E non destano meraviglia le lotte per la conquista di una maggiore fetta del potere televisivo, il più efficace strumento che oggi consente di incantare sempre nuovi acquirenti di merci, capace di creare nuovi miti e modelli da scimmiottare moltiplicando le merci inutili a scapito della conoscenza, della attitudine critica, dei rapporti sociali, tarpando le ali a qualsiasi lotta per l’emancipazione. Si pensi alla «perfezione» delle tecniche per produrre rumore che sovrasta le parole, alle chat lines in cui vengono scambiate banalità per indurre ad evitare di parlare (chat lines immaginate già nel 1951 da Ray Bradbury in «Fahrenheit 451», come strumento inventato dal «Governo» per impedire la lettura, per impedire di pensare «ai fiori dei campi, ai gigli sereni»).
E poiché la crisi ecologica è proprio il risultato dell’espansione dei bisogni artificiali e dei consumi, non c’è da meravigliarsi che i governi di destra rimuovano i controlli e i divieti sui rifiuti, sull’inquinamento, sulla speculazione sui suoli, su qualsiasi cosa che possa rallentare i consumi e gli sprechi.
La rilettura dei «Manoscritti» marxiani di un secolo e mezzo fa potrebbe fornire anche qualche nuova idea sulle linee di lotta di un efficace movimento ambientalista. Certo: è possibile sporcare un po’ meno il mare costruendo depuratori, o smaltire un po’ di rifiuti con qualche inceneritore, o salvare qualche milione di uccelli disturbando i cacciatori, e ciascuna di queste azioni è in sé lodevole, anche se alcune si limitano a spostare la violenza alla natura da una zona all’altra, dall’aria al suolo, dai paesi ricchi a quelli poveri.
Un diverso rapporto con la natura si può cercare soltanto in una critica profonda dei rapporti di proprietà, di produzione, di lavoro, di uso della scienza e della tecnica.
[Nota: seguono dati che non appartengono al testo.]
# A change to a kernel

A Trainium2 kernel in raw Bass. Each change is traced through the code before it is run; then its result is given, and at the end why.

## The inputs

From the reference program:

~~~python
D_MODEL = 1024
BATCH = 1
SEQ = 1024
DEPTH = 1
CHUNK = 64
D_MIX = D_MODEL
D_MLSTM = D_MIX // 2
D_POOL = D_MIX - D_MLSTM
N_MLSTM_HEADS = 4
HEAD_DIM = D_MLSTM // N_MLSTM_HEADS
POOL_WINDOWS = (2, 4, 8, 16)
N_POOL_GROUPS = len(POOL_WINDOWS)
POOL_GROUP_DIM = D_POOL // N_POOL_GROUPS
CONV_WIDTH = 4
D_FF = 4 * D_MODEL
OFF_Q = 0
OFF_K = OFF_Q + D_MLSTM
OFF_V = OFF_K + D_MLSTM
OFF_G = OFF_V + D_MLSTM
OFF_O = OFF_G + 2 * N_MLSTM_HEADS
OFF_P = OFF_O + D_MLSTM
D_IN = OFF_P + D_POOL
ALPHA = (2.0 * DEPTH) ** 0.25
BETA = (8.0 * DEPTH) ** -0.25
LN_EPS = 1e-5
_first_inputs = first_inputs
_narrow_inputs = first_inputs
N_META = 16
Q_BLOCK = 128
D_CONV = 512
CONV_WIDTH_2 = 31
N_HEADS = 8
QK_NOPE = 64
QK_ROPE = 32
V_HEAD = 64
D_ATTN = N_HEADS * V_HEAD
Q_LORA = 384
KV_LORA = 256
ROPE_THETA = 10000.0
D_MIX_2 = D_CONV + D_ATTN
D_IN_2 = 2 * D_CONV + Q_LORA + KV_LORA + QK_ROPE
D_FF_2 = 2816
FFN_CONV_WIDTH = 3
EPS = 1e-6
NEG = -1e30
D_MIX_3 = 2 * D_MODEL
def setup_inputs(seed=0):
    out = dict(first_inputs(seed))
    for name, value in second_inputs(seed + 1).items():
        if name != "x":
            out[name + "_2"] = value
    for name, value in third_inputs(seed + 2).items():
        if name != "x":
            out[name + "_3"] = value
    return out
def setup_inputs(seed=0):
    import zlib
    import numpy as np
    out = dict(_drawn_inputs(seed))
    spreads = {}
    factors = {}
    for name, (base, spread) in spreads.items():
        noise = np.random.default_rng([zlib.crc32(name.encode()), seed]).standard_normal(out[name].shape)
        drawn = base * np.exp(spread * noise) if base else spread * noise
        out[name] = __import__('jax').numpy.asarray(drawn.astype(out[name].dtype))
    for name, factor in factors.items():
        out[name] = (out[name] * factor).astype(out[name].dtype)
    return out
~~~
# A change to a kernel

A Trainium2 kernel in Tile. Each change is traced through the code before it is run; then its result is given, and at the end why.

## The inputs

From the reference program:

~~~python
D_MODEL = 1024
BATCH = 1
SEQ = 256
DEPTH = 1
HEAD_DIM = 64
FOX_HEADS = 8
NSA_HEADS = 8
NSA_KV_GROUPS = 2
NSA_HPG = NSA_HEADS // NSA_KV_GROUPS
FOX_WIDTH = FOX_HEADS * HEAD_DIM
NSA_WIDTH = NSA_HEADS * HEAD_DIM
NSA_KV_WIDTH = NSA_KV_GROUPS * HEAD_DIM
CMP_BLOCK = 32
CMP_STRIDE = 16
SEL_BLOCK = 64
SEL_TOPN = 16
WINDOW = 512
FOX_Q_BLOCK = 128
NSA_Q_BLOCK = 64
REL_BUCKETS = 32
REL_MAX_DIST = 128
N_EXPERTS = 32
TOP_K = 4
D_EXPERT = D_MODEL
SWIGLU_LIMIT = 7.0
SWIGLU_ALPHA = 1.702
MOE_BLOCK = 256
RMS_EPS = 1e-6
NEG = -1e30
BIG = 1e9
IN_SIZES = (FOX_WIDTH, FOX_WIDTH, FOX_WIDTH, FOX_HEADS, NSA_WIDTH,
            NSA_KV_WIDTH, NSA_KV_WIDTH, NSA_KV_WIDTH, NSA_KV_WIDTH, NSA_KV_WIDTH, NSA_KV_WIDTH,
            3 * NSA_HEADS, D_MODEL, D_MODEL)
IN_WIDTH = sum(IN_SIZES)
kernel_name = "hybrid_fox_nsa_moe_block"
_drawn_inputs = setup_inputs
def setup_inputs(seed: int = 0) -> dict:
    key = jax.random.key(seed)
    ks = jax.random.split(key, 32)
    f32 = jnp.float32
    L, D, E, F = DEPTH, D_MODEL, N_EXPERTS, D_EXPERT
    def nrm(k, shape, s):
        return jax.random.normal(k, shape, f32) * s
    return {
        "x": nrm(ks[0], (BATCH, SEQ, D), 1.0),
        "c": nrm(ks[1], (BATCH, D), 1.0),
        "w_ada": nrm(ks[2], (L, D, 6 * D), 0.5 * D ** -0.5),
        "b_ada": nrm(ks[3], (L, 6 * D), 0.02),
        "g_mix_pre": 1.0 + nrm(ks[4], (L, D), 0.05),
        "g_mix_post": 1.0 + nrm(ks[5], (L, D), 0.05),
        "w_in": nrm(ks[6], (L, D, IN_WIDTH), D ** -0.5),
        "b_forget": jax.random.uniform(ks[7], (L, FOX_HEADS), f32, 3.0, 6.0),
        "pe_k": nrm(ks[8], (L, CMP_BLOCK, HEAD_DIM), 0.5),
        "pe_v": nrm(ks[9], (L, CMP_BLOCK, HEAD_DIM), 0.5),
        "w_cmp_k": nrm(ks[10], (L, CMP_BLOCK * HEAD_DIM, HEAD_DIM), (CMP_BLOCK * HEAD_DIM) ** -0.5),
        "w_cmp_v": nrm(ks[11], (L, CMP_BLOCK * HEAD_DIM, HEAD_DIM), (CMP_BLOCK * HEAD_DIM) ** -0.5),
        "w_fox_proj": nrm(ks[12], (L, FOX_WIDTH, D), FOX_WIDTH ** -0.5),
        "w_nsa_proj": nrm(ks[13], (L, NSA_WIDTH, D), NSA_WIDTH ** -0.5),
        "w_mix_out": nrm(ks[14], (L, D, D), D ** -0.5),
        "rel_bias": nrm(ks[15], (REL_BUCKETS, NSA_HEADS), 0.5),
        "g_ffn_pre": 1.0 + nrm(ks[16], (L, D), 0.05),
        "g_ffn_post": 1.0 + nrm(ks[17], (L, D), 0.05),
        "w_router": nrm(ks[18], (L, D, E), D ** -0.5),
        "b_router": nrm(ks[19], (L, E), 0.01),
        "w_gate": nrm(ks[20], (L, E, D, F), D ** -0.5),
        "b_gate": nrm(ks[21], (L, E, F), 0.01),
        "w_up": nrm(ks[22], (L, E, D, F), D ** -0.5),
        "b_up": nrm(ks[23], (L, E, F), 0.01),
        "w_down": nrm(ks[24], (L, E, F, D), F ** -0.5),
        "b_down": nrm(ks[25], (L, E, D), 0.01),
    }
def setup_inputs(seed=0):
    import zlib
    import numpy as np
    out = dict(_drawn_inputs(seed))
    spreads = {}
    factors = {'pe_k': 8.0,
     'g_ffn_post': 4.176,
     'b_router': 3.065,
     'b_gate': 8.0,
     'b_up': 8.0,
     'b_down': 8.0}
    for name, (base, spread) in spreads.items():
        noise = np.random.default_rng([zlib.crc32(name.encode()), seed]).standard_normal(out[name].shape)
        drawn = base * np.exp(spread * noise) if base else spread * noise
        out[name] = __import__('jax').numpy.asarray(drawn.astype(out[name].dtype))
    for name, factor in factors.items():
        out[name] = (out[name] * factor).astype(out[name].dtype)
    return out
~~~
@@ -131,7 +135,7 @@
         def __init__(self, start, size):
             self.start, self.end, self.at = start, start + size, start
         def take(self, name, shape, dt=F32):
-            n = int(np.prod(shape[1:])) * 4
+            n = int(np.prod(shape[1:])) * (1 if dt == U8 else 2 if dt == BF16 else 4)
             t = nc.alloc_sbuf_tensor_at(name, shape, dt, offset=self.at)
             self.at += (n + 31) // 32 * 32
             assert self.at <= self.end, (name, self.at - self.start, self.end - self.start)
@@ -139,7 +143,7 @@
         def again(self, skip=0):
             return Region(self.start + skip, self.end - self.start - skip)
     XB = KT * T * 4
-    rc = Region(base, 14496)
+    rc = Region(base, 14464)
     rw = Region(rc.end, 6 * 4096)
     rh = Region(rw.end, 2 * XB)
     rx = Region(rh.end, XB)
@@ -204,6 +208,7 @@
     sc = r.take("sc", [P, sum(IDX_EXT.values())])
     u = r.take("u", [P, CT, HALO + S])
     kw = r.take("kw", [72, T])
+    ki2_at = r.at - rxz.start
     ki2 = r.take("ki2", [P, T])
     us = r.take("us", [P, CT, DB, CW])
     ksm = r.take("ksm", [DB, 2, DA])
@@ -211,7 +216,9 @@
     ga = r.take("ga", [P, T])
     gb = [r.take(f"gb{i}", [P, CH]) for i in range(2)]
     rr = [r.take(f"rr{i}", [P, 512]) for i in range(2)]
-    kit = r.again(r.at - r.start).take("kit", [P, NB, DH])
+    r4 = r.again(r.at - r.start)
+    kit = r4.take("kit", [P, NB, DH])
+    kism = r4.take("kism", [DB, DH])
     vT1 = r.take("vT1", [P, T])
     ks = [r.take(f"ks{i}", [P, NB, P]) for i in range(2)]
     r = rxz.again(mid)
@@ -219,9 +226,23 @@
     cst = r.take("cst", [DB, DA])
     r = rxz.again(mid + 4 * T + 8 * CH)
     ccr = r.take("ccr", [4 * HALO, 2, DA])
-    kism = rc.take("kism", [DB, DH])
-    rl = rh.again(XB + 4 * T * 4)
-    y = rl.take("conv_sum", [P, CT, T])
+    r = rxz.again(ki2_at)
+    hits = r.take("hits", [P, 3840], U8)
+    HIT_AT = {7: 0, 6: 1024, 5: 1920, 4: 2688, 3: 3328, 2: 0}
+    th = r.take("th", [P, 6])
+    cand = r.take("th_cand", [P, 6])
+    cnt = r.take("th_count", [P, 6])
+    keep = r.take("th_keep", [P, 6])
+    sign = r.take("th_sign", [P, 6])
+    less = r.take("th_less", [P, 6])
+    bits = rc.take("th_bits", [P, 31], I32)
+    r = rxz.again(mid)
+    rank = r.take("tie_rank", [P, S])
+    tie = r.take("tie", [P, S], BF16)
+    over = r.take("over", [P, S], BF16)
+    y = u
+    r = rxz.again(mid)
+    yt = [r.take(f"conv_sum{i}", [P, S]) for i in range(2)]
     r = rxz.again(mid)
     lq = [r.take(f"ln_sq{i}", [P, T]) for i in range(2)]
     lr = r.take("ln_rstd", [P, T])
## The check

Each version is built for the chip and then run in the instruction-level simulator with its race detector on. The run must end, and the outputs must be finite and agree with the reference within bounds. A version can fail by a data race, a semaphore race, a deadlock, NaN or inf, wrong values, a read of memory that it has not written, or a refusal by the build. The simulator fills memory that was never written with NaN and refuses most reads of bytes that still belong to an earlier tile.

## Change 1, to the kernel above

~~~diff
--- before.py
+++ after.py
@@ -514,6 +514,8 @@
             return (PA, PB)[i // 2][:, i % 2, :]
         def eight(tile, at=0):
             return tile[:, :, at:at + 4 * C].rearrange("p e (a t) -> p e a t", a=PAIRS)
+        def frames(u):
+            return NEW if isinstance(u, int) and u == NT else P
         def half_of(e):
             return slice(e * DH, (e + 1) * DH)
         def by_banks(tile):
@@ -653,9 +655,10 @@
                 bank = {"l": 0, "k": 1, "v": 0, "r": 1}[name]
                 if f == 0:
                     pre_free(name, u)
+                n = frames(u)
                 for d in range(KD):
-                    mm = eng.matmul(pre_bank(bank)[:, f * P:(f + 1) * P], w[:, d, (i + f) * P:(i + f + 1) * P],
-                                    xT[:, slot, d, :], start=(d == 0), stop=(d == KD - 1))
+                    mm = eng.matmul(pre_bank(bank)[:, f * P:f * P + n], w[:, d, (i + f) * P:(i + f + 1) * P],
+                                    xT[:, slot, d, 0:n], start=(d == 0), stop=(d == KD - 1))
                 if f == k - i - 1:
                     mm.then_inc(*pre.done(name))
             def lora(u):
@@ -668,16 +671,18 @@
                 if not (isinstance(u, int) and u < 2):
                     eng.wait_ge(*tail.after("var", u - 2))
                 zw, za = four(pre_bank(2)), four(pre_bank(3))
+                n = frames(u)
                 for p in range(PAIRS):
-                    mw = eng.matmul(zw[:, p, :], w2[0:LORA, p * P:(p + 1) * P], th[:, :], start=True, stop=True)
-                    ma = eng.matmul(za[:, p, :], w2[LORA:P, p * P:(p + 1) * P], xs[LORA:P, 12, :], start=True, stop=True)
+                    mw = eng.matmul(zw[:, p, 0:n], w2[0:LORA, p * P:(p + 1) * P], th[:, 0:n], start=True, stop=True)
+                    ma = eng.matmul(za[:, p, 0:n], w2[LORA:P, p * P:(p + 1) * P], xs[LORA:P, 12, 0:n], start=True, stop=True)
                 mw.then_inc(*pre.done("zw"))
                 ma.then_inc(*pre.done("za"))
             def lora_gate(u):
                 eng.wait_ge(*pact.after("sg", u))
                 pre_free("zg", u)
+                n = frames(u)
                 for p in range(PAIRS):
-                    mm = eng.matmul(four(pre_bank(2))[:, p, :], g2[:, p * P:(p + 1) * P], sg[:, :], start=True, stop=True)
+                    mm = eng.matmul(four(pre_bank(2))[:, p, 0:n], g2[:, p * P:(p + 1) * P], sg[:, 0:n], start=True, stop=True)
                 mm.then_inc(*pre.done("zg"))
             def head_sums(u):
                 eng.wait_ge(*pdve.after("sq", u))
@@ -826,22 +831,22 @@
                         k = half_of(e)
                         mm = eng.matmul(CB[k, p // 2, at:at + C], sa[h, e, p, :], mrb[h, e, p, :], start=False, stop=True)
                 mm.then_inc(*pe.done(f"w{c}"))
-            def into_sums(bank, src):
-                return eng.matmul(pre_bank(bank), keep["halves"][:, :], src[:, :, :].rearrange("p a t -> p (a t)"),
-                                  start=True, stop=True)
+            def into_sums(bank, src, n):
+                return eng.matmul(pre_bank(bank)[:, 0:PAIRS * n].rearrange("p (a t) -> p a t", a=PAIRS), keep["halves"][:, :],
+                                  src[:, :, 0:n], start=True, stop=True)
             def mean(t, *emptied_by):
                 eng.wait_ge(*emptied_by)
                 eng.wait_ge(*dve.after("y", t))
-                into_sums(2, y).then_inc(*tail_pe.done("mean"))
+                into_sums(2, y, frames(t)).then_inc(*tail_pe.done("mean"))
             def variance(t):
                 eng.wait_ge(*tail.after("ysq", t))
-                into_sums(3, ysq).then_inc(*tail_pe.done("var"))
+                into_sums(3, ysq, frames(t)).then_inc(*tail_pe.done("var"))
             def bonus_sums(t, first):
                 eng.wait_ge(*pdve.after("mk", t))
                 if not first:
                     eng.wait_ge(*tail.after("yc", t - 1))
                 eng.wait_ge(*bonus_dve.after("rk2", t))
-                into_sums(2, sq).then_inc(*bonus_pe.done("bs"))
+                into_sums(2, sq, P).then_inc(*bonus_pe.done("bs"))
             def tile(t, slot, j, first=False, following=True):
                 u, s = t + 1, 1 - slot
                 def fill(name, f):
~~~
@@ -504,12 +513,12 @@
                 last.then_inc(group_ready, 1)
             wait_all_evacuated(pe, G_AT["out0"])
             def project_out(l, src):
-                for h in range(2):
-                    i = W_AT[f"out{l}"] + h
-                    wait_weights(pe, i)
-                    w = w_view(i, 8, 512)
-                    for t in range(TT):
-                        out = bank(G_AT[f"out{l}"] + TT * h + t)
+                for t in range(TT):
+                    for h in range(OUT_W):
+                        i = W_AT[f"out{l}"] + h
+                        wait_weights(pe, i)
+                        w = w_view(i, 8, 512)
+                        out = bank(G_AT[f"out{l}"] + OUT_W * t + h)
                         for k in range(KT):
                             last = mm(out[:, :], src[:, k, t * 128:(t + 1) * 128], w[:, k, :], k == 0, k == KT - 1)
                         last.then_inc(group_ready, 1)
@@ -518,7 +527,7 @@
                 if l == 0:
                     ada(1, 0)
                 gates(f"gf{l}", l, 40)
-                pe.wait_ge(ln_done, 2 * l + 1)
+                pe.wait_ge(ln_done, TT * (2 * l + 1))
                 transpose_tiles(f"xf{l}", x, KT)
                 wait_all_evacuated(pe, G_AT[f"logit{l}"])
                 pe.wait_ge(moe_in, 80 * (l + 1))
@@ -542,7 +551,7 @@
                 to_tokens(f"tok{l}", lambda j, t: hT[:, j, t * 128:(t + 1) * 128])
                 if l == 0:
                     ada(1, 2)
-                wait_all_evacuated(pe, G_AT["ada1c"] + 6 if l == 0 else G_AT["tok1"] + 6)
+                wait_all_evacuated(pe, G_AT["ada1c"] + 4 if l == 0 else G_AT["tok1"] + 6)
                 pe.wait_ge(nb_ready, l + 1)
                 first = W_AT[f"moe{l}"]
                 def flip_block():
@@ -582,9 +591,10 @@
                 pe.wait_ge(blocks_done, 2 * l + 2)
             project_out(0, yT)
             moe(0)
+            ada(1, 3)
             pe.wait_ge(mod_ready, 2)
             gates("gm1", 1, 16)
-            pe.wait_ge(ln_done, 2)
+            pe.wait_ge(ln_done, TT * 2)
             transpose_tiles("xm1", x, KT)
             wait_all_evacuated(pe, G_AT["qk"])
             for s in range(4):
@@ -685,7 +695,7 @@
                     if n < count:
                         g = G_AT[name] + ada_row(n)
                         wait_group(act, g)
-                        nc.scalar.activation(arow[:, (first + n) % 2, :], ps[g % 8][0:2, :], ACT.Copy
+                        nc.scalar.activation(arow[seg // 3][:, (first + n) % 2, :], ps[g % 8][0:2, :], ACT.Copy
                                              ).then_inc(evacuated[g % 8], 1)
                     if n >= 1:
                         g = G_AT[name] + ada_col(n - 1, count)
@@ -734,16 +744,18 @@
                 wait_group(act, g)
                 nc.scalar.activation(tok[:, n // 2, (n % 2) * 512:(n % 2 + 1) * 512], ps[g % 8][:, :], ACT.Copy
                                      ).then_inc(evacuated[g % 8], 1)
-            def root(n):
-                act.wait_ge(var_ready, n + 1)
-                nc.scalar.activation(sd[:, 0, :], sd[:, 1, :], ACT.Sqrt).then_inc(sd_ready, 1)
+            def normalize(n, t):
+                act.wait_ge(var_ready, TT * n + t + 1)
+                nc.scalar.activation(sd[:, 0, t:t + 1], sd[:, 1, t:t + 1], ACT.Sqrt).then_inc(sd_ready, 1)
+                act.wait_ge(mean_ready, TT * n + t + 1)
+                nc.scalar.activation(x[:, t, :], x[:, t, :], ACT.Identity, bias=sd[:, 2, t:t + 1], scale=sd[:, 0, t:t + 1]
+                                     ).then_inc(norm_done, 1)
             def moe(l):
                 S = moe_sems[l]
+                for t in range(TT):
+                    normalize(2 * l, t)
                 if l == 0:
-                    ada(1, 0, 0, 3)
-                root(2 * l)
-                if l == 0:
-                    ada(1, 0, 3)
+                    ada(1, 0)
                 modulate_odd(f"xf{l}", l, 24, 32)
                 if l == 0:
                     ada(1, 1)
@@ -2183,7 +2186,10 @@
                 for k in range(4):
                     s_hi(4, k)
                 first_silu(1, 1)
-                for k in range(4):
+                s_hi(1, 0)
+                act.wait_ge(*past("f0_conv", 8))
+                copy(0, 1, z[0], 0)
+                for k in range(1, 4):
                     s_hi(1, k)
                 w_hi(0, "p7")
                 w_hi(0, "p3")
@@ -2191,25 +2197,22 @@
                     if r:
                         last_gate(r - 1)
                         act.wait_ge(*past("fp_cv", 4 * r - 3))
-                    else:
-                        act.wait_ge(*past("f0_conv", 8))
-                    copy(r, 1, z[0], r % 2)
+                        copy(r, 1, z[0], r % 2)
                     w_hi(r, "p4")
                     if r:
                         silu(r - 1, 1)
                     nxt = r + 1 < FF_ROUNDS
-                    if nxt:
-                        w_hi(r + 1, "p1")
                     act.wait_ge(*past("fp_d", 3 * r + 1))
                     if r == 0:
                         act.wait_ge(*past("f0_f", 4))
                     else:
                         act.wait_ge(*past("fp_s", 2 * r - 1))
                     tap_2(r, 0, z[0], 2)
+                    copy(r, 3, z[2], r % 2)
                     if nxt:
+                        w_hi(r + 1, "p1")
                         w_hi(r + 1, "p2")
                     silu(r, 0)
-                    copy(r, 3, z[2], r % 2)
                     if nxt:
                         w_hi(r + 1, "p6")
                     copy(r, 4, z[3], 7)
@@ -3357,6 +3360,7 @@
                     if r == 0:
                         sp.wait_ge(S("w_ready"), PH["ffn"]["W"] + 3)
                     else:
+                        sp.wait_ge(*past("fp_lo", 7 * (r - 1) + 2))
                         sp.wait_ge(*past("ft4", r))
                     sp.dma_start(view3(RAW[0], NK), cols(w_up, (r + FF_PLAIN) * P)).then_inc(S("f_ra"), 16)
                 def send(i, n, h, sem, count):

Una rivoluzione culturale tutta da inventare e di cui non abbiamo finora modelli a cui riferirci. Le poche società che si spacciavano come socialiste e comuniste sono state spesso segnate da catastrofi ecologiche e da violenze umane perché, in realtà, esse operavano secondo le stesse regole (dell’espansione della produzione e del potere) «copiate» dalle società capitalistiche, e praticavano qualsiasi cosa fuorché quel comunismo di cui parla Marx.
La grande svolta a destra dei paesi vetero-capitalistici e di quelli neo-capitalistici, sorti dalle ceneri del falso comunismo e dall’avvio all’emancipazione del Sud del mondo, sta rapidamente aggravando la crisi delle risorse naturali, la pressione demografica, la carica di egoismo, violenza e competizione che mette popoli contro popoli, persone contro persone.
La separazione degli esseri umani dalla natura, la competizione e la sopraffazione di ciascun uomo e di ciascun gruppo di esseri umani su altri, vanno cercati nelle leggi dell’attuale economia, della proprietà privata, del profitto. Forse un giorno, forse presto, la situazione ambientale dei terrestri sarà così grave da indurli a ripensare al proprio futuro in termini completamente nuovi e diversi dagli attuali: forse la rilettura di Marx, un giorno, ci aiuterà a ricordare e capire le radici della crisi e ci suggerirà qualche soluzione. E speriamo che non sia necessario aspettare altri 150 anni!